Wednesday, September 06, 2006

Condi takes historical analogies to an absurd level



Last week, top administration officials, including Bush, Cheney, and Rumsfeld, equated the war in Iraq with fighting Nazis in World War II. As part of this analogy, the Bush gang made its critics out to be Neville Chamberlain — as if troop redeployment in Iraq is the moral equivalent of appeasing Hitler.

As if that weren't quite offensive enough, Condoleezza Rice has upped the ante a bit, suggesting that opponents of the war are the moral equivalent of those who would tolerate slavery in 19th century America.
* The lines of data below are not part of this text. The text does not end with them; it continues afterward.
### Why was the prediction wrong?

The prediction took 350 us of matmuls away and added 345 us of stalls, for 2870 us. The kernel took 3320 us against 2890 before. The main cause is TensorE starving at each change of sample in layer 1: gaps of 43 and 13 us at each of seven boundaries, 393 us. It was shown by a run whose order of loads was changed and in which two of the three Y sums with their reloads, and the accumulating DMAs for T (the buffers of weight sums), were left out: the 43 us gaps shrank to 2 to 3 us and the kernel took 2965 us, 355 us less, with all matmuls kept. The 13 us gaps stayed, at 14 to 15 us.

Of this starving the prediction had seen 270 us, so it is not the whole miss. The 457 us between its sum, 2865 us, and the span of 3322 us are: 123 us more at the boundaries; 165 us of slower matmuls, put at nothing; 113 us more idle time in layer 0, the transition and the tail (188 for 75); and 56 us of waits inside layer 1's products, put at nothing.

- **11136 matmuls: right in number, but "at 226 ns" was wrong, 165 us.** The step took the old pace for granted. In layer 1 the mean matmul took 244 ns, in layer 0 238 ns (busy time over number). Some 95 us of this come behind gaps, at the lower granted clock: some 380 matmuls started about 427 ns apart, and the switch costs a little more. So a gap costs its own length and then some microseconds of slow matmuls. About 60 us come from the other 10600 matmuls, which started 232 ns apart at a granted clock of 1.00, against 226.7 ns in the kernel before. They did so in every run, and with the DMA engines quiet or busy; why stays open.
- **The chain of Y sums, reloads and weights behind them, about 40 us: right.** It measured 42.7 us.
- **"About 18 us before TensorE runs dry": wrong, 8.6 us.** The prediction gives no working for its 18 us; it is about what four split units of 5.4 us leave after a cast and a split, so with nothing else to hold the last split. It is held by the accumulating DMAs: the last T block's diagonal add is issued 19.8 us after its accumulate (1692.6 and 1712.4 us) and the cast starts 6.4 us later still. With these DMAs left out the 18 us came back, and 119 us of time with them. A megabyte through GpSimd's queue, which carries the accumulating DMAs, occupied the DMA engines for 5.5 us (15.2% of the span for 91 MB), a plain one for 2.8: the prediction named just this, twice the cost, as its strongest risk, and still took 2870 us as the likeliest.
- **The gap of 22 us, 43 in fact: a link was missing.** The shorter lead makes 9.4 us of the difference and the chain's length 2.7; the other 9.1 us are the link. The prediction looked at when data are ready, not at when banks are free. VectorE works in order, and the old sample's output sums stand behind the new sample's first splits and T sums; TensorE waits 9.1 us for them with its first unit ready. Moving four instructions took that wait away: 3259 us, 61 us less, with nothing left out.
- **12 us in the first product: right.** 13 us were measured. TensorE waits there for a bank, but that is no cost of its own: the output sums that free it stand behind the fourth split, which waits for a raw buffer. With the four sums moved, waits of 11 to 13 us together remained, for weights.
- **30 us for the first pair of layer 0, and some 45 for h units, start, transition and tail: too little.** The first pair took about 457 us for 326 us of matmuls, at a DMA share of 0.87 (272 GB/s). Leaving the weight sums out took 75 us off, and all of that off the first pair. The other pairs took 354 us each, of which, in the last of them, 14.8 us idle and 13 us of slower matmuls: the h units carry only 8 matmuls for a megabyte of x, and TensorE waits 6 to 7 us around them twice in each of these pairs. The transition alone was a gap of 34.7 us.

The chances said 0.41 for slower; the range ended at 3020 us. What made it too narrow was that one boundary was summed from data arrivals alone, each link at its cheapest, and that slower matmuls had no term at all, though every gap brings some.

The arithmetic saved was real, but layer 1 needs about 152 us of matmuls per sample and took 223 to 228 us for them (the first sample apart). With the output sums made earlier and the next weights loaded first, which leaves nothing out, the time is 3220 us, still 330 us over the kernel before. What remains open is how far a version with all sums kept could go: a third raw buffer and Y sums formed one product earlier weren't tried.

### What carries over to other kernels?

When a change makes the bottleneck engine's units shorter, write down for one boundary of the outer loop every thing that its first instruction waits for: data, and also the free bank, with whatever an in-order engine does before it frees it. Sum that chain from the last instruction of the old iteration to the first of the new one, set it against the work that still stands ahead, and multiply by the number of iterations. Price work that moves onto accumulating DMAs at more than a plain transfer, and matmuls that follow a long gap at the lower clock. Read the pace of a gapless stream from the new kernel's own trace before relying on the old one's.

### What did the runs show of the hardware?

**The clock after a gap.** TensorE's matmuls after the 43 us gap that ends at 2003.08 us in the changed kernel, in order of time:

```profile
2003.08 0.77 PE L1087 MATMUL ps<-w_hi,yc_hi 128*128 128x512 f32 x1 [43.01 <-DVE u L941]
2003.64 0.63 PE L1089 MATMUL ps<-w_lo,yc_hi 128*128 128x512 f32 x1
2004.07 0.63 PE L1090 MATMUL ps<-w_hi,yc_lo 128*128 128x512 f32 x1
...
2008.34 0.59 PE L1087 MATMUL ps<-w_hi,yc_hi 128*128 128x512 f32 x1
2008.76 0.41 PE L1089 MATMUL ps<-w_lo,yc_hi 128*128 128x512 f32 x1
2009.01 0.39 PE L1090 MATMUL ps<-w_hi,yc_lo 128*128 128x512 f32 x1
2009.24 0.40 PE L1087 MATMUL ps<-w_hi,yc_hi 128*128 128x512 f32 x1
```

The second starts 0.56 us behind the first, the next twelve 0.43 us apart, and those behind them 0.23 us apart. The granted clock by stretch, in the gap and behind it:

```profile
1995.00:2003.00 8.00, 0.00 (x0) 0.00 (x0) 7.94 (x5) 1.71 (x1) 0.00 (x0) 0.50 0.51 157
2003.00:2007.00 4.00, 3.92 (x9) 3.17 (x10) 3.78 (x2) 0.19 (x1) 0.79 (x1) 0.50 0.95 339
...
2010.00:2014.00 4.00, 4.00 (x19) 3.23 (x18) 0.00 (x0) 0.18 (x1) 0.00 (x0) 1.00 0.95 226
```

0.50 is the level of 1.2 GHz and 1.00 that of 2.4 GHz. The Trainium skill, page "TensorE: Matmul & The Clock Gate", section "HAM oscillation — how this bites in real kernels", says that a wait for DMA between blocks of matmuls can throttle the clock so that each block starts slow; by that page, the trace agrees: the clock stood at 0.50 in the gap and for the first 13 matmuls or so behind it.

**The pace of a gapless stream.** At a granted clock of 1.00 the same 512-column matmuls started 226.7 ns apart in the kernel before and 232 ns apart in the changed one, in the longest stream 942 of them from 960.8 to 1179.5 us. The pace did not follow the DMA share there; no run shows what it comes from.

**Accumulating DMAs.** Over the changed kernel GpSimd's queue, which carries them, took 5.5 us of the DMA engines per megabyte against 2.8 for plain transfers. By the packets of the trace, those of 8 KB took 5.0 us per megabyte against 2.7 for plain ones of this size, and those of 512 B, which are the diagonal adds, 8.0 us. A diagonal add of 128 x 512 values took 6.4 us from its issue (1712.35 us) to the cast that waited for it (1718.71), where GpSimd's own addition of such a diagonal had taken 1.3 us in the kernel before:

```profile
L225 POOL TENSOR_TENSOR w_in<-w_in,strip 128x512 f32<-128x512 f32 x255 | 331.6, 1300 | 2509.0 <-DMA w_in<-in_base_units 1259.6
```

Secretary of State Rice compared the Iraq war with the American Civil War, telling a magazine that slavery might have lasted longer in this country if the North had decided to end the fight early.

"I'm sure there are people who thought it was a mistake to fight the Civil War to its end and to insist that the emancipation of slaves would hold," Rice said in the new issue of Essence magazine.

"I know there were people who said, 'Why don't we get out of this now, take a peace with the South, but leave the South with slaves?'" Rice said.

Now, I know that Rice, like much of today's Republican Party, is desperate. I realize that this appears to be a challenging campaign cycle for the GOP, and they're willing to engage in whatever demagoguery necessary to survive the next 10 weeks.

But to suggest, out loud, on the record, that critics of the war in Iraq are similar to those who would approve of slavery is perhaps the most breathtakingly stupid remark ever uttered by a Bush administration official. And given the competition, that's no easy feat.

Ironically, Rice was supposed to be the level-headed one. Just today, Eugene Robinson complemented the Secretary of State for her less-reckless language — while Bush, Cheney, and Rumsfeld were drawing on Nazi analogies, Rice also appeared before the American Legion convention and simply referred to the enemy in the war on terrorism as "violent extremists," which, as Robinson noted, "sounds so 2006."

But Rice's decision to use reasonable rhetoric apparently didn't last. Also note the choice of publications: Rice didn't use the Iraq opponents = slavery supporters argument on Meet the Press; she used it in an interview with Essence magazine, which has predominantly African-American readers. It's about as subtle as a sledgehammer — Rice was effectively telling black voters, "Democratic criticism of the war is analogous to opposition to the Civil War. Unless you like slavery, vote Republican."

Maybe Rice thought that Essence's circulation is small enough that these comments wouldn't cause a stir. Maybe she no longer cares. Either way, the Secretary of State needs to apologize for her inanity.